### TASK DIRECTIONS
Go through the lines below and copy any that hold the string "transpose".

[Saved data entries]
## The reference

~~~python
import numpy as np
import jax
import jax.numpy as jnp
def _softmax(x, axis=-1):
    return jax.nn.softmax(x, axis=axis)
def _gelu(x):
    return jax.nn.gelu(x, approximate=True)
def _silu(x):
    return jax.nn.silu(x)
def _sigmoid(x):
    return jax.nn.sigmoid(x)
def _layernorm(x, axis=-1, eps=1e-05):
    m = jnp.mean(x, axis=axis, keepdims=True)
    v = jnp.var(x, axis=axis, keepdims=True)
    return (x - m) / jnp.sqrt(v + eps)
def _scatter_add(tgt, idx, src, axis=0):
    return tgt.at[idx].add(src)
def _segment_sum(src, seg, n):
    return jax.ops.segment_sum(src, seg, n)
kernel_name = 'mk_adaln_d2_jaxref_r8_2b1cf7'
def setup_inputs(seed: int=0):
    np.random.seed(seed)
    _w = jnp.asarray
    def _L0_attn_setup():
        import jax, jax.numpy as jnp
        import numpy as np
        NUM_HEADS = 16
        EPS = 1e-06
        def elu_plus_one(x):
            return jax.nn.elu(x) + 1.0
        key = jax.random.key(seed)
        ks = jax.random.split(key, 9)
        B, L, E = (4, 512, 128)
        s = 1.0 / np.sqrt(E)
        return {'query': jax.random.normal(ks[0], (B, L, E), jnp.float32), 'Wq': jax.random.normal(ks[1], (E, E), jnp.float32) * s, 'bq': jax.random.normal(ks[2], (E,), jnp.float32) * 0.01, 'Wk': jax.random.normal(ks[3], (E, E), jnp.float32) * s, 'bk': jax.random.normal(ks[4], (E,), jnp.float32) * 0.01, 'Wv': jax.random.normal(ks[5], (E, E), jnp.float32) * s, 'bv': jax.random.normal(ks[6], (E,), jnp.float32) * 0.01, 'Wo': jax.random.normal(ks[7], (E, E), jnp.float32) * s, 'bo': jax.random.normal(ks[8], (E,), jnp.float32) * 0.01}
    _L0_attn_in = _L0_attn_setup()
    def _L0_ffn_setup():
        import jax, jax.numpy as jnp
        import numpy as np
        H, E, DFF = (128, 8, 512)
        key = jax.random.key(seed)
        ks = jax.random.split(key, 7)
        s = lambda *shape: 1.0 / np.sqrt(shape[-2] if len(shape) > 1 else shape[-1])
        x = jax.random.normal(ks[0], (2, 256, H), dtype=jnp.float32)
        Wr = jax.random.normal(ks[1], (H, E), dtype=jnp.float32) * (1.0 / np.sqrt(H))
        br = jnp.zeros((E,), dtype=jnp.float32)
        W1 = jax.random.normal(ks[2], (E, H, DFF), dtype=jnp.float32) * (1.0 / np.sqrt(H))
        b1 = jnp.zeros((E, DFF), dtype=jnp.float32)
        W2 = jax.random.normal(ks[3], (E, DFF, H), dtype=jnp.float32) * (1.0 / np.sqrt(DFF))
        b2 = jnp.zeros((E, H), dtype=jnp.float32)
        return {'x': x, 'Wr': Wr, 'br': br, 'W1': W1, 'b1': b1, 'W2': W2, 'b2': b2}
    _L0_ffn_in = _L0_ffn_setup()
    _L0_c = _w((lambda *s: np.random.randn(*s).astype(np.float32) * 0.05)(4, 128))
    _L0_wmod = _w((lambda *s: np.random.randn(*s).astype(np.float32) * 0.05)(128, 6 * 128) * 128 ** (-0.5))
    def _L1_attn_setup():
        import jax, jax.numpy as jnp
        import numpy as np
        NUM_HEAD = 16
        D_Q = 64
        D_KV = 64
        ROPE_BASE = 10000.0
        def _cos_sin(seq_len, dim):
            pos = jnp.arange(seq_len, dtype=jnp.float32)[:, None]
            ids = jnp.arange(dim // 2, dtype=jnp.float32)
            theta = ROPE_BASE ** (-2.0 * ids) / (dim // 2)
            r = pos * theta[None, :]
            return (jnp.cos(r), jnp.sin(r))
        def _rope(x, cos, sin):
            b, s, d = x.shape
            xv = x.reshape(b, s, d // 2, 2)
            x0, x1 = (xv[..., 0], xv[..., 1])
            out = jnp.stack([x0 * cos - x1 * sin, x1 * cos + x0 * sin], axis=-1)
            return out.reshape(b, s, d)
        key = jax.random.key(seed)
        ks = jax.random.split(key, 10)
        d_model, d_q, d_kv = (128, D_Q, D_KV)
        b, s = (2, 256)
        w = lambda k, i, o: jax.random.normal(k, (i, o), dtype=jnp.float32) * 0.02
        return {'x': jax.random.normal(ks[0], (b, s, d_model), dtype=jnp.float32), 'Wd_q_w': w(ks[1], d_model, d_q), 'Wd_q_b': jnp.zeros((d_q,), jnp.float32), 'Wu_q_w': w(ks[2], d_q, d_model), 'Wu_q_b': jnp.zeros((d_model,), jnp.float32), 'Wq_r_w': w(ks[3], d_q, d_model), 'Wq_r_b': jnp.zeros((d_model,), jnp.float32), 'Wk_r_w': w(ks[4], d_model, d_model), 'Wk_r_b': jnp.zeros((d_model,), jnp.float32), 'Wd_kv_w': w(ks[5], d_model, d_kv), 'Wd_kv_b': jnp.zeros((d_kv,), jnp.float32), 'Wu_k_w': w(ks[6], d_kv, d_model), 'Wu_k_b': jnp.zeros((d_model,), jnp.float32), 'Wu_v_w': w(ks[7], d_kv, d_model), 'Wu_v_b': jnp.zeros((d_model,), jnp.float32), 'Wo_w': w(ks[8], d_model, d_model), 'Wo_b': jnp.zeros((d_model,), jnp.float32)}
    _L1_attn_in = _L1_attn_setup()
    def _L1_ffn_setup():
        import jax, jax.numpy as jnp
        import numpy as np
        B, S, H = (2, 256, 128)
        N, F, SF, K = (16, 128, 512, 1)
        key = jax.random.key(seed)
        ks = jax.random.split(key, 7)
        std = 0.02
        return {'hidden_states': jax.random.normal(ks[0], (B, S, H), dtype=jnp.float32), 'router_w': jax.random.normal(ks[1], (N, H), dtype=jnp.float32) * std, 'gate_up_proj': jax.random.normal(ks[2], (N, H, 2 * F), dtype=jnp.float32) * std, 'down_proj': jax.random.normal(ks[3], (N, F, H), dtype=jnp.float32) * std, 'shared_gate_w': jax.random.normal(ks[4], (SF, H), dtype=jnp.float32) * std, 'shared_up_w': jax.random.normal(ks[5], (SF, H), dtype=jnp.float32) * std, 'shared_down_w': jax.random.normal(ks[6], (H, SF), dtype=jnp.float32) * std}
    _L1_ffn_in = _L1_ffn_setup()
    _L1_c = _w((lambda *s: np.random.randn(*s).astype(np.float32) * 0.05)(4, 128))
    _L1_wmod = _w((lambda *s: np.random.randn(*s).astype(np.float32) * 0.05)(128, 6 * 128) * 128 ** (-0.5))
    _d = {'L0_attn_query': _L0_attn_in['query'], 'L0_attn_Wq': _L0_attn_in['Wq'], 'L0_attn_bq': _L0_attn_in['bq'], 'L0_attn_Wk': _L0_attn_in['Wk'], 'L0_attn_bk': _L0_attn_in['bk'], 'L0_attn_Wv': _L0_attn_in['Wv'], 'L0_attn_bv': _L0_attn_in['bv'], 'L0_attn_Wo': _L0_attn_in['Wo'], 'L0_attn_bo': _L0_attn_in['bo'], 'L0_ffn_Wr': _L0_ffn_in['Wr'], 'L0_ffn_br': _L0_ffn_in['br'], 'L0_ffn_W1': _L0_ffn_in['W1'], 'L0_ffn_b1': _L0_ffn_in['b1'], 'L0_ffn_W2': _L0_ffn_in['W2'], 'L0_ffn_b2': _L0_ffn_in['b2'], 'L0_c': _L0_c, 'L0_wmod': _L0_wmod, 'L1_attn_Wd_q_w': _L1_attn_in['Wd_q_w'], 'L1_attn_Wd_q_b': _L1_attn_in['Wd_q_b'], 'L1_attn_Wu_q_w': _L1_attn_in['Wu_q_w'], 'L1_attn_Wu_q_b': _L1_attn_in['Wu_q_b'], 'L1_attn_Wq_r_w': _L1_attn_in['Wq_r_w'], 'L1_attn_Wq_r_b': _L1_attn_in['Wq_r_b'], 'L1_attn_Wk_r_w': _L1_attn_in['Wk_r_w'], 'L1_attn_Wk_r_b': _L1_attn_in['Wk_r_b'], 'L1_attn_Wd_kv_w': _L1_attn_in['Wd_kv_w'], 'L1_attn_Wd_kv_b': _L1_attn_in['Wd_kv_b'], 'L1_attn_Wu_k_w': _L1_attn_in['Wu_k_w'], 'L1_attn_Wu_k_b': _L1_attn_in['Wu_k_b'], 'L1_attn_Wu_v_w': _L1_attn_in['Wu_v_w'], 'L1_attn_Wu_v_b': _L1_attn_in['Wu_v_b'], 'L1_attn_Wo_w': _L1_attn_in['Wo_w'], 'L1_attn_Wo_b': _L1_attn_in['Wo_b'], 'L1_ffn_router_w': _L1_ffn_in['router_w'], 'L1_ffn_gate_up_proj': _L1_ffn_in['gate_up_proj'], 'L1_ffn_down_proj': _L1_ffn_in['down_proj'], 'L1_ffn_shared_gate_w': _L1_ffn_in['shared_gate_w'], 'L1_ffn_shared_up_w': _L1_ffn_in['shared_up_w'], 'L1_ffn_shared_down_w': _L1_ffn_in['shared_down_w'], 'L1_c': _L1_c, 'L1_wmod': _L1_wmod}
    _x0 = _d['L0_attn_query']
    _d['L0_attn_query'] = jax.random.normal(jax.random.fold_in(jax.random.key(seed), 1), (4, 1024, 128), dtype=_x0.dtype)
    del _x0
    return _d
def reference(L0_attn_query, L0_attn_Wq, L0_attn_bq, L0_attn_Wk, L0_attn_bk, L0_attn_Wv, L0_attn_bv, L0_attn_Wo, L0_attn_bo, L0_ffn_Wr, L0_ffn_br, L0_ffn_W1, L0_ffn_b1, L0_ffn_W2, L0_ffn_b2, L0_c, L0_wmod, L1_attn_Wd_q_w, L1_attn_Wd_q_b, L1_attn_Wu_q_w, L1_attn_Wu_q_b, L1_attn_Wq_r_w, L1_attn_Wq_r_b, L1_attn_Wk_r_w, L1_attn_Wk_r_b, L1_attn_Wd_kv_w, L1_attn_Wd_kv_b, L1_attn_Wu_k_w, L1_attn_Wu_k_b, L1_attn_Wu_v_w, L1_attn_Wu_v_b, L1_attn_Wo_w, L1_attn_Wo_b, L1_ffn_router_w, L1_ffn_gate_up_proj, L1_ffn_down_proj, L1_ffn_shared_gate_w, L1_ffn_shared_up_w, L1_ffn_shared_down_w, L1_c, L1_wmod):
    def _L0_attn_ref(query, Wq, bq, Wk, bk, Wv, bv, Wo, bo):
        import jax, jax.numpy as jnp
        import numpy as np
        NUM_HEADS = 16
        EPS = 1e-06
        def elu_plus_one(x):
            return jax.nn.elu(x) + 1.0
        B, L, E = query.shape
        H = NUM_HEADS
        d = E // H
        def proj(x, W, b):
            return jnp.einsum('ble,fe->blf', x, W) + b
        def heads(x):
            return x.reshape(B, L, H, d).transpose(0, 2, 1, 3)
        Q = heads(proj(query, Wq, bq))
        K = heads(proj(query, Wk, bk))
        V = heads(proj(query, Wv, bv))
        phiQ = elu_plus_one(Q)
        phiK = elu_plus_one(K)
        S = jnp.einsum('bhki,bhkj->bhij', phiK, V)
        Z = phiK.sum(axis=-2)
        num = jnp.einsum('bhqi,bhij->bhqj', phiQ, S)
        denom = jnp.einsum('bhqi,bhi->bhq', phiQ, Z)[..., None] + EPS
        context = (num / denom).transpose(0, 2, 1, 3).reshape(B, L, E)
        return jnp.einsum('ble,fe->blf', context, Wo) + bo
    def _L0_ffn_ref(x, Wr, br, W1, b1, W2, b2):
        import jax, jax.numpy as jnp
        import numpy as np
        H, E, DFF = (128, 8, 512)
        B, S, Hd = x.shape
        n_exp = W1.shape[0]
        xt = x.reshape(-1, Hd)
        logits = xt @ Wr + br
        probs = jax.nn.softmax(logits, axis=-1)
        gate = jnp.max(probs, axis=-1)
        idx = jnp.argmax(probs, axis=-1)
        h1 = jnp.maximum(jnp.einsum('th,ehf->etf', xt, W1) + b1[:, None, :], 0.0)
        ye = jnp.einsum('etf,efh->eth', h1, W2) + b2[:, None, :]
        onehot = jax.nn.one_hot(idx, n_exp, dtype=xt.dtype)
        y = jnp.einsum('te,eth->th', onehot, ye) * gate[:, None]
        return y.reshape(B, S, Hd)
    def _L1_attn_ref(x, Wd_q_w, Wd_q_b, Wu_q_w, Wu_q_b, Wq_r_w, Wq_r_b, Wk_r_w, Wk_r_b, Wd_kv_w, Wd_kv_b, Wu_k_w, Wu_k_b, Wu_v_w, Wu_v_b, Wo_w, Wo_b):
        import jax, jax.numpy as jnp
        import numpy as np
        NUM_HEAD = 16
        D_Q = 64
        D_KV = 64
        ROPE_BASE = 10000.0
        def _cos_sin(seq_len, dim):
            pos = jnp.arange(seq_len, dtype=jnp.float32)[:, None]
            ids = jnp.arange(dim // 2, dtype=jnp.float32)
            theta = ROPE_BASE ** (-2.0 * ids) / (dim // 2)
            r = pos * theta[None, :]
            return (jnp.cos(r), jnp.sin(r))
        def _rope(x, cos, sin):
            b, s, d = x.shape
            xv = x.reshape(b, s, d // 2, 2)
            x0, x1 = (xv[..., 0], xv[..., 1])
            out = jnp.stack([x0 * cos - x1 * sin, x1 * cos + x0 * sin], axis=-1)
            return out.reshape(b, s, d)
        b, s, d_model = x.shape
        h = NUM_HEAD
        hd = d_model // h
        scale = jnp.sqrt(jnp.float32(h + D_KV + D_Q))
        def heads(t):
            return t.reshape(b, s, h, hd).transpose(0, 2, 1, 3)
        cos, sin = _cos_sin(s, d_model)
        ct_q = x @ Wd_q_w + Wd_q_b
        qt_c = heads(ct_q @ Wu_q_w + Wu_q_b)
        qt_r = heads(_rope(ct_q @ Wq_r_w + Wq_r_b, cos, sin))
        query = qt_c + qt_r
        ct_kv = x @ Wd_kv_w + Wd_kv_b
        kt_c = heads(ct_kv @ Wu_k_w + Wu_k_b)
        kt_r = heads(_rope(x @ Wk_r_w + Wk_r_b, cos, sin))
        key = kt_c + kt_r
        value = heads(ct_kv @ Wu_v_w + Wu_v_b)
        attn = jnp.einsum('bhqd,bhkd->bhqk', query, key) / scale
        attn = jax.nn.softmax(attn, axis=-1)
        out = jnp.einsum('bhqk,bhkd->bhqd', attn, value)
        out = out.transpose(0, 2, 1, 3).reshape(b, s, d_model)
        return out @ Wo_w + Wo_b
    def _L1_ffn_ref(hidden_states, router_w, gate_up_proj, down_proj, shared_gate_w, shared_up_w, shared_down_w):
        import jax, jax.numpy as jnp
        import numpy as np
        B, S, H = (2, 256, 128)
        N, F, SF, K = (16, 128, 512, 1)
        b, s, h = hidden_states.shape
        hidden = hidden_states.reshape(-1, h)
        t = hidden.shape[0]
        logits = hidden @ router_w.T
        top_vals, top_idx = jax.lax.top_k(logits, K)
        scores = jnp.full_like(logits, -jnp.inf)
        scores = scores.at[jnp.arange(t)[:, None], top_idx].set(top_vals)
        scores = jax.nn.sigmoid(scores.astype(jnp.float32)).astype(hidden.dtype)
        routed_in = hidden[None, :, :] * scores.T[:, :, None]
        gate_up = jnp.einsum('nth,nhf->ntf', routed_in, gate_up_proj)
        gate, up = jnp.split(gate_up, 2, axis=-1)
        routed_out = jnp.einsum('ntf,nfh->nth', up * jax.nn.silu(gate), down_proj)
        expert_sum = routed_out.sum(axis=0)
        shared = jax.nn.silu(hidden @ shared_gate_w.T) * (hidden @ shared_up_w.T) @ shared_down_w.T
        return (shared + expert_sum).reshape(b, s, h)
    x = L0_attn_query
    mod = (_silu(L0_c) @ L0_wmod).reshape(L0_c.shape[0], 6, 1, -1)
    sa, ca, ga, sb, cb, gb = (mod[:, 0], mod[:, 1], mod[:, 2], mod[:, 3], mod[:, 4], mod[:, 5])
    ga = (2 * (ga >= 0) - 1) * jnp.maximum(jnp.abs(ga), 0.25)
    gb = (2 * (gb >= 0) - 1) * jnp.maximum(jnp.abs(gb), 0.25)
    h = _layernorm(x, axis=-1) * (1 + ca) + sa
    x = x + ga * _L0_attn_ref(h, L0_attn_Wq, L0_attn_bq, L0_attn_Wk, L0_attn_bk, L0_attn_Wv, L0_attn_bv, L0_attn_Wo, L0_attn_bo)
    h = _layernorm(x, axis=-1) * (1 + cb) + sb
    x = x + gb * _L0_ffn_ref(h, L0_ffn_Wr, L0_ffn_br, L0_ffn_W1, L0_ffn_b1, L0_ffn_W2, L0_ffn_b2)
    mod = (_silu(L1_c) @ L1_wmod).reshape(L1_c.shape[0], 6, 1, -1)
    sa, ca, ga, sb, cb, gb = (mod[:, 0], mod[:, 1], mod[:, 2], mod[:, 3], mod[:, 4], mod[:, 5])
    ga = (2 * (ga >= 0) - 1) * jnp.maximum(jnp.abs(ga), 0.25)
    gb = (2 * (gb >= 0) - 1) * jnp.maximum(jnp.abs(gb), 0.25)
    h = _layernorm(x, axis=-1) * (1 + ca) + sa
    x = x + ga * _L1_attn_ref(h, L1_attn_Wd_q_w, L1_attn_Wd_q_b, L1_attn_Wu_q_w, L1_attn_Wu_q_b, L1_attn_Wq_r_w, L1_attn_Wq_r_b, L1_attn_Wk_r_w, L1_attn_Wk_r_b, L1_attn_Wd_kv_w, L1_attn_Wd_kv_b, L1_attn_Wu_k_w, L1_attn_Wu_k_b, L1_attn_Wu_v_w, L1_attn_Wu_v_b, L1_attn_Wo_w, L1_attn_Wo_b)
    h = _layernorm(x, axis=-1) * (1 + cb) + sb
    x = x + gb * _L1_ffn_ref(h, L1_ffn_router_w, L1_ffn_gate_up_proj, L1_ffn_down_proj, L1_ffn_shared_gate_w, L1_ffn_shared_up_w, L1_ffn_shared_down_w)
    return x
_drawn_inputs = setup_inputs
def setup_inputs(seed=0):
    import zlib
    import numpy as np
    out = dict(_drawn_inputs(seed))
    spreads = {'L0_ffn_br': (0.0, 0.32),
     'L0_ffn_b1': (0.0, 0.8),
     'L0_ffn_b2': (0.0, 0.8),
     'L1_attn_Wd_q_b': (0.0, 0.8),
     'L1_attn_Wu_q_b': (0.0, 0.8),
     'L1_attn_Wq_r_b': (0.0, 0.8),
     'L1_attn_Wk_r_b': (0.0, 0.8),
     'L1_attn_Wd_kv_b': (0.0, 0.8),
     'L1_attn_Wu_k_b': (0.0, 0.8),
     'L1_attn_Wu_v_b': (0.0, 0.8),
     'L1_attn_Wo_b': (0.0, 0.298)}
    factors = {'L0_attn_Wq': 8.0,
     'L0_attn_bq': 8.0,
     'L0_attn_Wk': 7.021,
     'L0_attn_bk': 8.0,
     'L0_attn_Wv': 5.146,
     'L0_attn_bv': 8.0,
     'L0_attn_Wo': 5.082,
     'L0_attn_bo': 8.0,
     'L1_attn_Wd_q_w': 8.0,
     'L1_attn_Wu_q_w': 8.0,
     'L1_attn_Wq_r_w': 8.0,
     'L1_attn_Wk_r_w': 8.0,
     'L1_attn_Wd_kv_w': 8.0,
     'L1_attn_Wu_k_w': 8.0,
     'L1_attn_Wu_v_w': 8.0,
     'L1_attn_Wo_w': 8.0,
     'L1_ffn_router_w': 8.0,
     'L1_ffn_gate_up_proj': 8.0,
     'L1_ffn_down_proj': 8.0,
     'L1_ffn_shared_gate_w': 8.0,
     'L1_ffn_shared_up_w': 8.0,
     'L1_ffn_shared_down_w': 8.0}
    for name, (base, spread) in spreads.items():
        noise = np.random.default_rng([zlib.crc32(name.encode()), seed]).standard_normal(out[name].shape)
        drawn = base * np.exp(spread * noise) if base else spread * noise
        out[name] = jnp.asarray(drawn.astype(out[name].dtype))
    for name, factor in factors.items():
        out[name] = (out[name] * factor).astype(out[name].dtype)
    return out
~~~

### EXERCISE OUTPUT
            return x.reshape(B, L, H, d).transpose(0, 2, 1, 3)
        context = (num / denom).transpose(0, 2, 1, 3).reshape(B, L, E)
            return t.reshape(b, s, h, hd).transpose(0, 2, 1, 3)
        out = out.transpose(0, 2, 1, 3).reshape(b, s, d_model)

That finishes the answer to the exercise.